Short film comedy Theater Camp by Ben Platt, Noah Galvin, Molly Gordon, and Nick Lieberman received a feature-length treatment. The expanded film with the same title bowed as a world premiere at the Sundance Film Festival and became one of the most buzzed oeuvres. Searchlight Pictures snatched the worldwide rights for $8 million.
Written by Platt, Galvin, Gordon, and Liberman, and co-directed by Gordon and Lieberman, the film develops the initial idea and material into a more polished, Christopher Guest-stylized mockumentary. A summer comedy about a musical camp for children may not sound all that attractive a vehicle at first peek, but Theater Camp delivers. Aplenty.
Following the golden rule of the musical convention about a strong opening number, the Platt-Galvin-Gordon-Lieberman gang kicks the film off with a cavalcade of gags. One of them includes Amy Sedaris' character having a seizure at a children's rendition of Bye Bye Birdie. It looks funnier than it sounds, given the situational context the scene is deployed in.
Sedaris portrays Joan Rubinsky for brief moments before ending up in a coma several minutes into the film. She is a maternal figure who owns and runs AdirondACTS, a musical summer camp where kids learn the nuts and bolts of musical theater across a variety of on-stage and behind-the-scenes roles.
The new season is destined to be different with the camp´s leader rendered unconscious. The immortal adage claims the show must go on, and Joan's son Troy (Jimmy Tatro) steps in to run the camp and the show. Tatro obviously enjoys depicting an overtly-confident crypto-bro jock with massive Dunning-Kruger syndrome.
A group of eccentric and neurotic instructors in a modest caricature of art professionals and hopefuls guides the kids on their initiation to razzle dazzle of show business. The adults deal with their own basket of insecurities and dilemmas while dishing out well-intentioned pieces of advice, albeit not always fit for the kids.
A pair of hapless actors-turned-teachers, Amos Klobuchar (Ben Platt) and Rebecca-Diane (Molly Gordon), are the leading instructors. They are also the masterminds who are writing and directing the crown jewel of the camp, and the ultimate outcome of everyone's efforts during the stay, an original musical titled Joan, Still. The biographical musical is about none other than the AdirondACTS camp's founder.
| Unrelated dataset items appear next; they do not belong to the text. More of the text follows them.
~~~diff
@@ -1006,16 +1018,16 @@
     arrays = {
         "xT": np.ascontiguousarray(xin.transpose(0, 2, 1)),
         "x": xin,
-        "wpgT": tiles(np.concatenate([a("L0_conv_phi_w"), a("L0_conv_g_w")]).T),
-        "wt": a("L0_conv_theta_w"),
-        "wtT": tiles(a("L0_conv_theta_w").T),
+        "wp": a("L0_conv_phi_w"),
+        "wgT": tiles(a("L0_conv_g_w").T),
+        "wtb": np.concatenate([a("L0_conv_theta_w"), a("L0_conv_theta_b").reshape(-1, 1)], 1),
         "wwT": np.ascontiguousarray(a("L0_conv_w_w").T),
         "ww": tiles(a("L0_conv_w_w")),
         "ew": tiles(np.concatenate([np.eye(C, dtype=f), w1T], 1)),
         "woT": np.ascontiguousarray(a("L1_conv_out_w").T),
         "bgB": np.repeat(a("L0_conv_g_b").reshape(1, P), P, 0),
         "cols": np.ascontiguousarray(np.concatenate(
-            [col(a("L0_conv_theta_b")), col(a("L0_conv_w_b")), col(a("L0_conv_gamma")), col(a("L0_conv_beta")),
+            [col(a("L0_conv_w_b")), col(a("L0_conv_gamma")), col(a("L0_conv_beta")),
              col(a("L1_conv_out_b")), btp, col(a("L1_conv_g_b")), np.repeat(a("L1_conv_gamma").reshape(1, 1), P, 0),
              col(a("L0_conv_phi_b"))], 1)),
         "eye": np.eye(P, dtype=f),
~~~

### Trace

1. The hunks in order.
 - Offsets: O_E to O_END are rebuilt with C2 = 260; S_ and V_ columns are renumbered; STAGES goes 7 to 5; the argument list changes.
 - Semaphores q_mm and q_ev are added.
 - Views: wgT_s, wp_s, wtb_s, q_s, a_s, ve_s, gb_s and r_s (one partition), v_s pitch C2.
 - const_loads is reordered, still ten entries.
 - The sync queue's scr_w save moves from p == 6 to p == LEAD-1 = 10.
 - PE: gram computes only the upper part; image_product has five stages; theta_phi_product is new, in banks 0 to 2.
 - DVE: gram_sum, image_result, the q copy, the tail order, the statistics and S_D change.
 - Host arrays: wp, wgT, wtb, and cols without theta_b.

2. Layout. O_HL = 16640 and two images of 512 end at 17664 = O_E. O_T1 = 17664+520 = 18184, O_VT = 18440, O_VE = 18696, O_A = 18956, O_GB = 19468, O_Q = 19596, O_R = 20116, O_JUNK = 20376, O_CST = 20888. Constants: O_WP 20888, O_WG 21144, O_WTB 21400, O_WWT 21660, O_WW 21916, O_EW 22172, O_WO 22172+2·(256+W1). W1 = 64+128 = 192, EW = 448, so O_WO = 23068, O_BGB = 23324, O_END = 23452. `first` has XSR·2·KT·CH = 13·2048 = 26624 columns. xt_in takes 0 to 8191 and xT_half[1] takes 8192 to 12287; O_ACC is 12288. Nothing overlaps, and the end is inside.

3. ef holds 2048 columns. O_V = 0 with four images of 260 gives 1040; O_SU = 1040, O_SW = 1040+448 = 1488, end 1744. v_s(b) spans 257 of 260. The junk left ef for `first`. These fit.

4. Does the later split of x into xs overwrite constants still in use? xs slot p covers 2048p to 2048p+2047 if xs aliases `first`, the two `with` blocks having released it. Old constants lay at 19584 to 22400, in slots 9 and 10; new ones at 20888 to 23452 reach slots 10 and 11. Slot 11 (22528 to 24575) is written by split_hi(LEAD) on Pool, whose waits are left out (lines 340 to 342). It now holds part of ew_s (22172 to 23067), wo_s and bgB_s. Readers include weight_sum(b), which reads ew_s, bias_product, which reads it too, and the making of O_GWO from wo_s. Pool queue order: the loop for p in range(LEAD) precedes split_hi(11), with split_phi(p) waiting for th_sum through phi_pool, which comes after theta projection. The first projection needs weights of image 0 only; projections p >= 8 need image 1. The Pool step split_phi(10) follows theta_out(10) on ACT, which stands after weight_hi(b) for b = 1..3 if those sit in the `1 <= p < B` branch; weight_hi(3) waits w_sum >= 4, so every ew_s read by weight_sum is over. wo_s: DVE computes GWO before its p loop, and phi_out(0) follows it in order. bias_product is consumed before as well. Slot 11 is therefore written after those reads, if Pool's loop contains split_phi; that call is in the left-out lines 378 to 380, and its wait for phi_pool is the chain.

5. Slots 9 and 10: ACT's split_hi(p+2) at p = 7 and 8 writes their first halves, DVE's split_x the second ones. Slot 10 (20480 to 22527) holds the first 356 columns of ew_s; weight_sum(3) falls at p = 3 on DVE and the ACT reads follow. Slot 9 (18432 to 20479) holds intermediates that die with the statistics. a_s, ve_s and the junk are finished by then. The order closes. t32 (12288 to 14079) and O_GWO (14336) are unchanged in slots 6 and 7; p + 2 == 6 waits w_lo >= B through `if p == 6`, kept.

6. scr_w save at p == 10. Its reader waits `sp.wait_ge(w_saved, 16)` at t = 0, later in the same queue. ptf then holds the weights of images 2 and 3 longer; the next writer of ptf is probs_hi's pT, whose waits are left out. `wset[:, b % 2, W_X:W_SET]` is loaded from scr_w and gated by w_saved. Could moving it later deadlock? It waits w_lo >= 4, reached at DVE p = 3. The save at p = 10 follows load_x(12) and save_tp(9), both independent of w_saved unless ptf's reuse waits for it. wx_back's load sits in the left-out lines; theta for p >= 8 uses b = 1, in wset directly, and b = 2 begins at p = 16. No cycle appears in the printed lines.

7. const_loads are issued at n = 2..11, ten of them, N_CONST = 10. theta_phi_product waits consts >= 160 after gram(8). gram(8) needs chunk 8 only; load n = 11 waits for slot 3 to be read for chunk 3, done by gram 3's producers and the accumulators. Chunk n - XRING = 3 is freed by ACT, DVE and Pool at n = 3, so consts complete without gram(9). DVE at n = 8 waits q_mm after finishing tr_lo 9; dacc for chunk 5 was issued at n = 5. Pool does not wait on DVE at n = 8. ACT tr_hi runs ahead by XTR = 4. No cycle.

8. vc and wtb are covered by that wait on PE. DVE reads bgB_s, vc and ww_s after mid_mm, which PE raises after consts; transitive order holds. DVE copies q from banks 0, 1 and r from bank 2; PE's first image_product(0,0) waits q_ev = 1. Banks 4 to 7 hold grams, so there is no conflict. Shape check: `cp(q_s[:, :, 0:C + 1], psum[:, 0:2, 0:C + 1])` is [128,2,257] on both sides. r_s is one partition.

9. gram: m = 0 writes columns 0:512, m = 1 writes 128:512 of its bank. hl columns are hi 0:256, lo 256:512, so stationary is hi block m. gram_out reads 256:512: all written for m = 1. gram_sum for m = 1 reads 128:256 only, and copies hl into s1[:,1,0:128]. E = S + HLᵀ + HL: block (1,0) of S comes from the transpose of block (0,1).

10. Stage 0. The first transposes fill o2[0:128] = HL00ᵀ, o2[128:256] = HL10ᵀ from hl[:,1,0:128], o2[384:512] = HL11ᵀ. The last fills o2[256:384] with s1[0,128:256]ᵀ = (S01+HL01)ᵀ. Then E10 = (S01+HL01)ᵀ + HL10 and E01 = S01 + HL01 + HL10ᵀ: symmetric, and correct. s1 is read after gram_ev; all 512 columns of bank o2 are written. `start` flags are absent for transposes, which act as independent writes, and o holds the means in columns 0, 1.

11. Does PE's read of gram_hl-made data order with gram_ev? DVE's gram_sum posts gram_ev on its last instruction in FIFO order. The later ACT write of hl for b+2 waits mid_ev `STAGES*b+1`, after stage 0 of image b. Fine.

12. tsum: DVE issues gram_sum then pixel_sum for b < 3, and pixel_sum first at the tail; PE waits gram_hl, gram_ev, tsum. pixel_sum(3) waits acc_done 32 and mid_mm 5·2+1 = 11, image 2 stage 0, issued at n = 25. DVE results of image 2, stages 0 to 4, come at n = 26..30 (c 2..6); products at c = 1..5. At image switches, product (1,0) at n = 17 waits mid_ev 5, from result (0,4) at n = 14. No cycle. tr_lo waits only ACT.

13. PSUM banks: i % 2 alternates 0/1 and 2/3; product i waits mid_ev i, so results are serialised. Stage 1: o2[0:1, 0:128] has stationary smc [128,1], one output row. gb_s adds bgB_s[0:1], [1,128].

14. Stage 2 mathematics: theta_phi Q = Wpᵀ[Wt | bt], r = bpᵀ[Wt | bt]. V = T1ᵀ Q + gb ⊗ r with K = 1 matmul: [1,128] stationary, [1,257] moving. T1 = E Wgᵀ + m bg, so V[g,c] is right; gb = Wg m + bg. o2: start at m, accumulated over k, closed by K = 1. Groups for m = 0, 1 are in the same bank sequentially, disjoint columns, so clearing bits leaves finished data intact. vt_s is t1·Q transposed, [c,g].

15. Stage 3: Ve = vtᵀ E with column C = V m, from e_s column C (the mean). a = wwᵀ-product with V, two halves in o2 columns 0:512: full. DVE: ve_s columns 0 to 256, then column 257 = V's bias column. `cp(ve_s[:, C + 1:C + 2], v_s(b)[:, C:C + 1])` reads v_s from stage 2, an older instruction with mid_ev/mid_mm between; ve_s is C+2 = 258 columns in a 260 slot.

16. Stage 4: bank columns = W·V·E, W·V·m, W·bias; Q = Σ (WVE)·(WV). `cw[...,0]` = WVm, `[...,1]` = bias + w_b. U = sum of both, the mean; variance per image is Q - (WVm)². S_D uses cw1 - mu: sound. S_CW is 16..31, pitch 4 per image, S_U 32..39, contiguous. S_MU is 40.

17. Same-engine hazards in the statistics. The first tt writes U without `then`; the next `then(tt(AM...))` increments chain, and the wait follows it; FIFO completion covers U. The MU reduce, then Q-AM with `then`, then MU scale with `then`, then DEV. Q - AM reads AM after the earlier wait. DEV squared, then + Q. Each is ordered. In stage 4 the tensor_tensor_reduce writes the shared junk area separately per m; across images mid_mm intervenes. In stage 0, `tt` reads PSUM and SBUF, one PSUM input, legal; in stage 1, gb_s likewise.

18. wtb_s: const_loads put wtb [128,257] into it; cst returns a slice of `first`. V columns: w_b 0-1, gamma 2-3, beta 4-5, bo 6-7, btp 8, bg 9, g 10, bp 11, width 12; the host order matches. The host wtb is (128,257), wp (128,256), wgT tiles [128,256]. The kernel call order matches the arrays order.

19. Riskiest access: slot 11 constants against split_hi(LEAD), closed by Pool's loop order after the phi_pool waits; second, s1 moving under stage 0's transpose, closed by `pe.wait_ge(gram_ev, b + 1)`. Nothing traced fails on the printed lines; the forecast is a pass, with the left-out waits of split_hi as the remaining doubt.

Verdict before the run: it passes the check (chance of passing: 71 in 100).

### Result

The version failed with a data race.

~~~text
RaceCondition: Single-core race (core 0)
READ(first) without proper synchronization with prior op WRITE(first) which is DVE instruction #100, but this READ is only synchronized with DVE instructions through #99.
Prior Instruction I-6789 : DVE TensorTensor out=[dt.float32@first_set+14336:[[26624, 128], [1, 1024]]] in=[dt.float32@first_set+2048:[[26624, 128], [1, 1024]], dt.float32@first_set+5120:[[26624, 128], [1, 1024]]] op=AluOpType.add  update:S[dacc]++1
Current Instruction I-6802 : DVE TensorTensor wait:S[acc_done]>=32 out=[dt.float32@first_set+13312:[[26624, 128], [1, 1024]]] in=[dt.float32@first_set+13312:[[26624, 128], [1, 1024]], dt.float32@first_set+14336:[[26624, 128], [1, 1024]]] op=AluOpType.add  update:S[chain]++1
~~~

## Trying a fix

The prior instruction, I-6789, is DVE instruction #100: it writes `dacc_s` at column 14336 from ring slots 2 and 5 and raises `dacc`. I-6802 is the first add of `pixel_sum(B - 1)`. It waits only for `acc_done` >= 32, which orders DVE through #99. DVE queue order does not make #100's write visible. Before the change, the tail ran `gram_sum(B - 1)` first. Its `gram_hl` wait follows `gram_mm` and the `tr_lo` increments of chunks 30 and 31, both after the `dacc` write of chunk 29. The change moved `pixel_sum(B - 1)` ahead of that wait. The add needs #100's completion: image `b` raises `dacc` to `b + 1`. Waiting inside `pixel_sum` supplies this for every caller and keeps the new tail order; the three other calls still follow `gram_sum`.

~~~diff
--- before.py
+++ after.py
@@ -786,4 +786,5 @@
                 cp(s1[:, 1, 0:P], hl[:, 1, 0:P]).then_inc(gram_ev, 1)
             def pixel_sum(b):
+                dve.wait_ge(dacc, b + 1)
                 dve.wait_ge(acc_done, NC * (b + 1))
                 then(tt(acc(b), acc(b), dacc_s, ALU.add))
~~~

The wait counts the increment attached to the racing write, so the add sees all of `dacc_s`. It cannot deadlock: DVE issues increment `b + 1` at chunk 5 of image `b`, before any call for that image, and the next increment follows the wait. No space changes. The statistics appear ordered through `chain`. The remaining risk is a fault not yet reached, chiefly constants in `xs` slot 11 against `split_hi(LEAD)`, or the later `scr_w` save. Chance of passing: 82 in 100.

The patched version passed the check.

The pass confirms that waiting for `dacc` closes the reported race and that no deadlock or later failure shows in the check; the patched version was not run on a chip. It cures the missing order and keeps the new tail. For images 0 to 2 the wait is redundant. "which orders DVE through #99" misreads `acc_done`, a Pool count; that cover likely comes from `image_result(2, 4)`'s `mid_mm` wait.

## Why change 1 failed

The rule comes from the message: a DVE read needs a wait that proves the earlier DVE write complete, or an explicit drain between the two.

Rebecca-Diane and Amos are the backbone of the film, however, Gordon and Lieberman approach Theater Camp as an ensemble piece. It makes interactions livelier beyond the beef of the central pair of instructors. Several characters have their own narrative arc while the most visible is of Amos and Rebecca-Diane in a partnership-turned-rivalry twist.
Theater Camp hits all the familiar notes of a summer coming-of-age reversing the formula of Freaks & Geeks. The misfits are the stars and Theater Camp appropriately empowers the children who would have been a target of bullying in a more stereotypical environment.
The creative team behind the film espoused a self-deprecating and deadpan fashion to skew adults and boost kids' confidence. Ultimately, the story serves as a structure to hold the streak of sitcom moments.
Theater Camp borrows the film format to forge a frictionless cohesion in serving basically a series of comical sketches. It´s not hard to imagine Theater Camp as a webseries with bite-size chunks of farcical encounters and preparations gone awry. The episodic potential remains tempting, and the What We Do in the Shadows small-screen spin-off Wellington Paranormal serves as a great blueprint.
The fragmentary structure and the celebration of collective spirit with the musical equivalents of popculture gags and the zany quirkiness turn Theater Camp into a sort of gen-Z Community and What We Do in the Shadows mashup.
Funnily enough, the scriptwriters treat musical references similarly to what the writers of Frasier did with opera puns. Musical aficionados will have a blast, while audiences unversed in musical theater can easily understand the joke.
The landscape of feature-length comedy films became a wasteland. The main dispenser of the recurrent funny bone fix became the small screen. Theater Camp arrives as a long-awaited big-screen rejuvenation in the comic department, despite how much it is influenced by episodic storytelling.
Wedged between Wet Hot American Summer and What We Do in the Shadows, the musical-themed summer-camp comedy relies less on the nostalgia of teen and coming-of-age camp comedies of yesteryear and charts a new path embraced by a younger generation.
Theater Camp mixes queer and non-queer folk cleansed from antiquated social stereotypes while evading any ideology indoctrination (a kid comes out to its two fathers as straight). Tatro's character is the odd duck but huge kudos to him for taking the jokes and pushing the fish-out-of-water depiction to almost a breaking point of feeling sorry for Troy.
Even the would-be-bully has a sad puppy aura as he longs for the communal connections and appraisal the camp kids are getting. Tatro partially resurrects his memorable creation of Dylan Maxwell from American Vandal, which shares the comedy fold with Theater Camp, despite opting for a more low-profile quirkiness.
Theater Camp won the U.S. Dramatic Special Jury Award for the ensemble cast.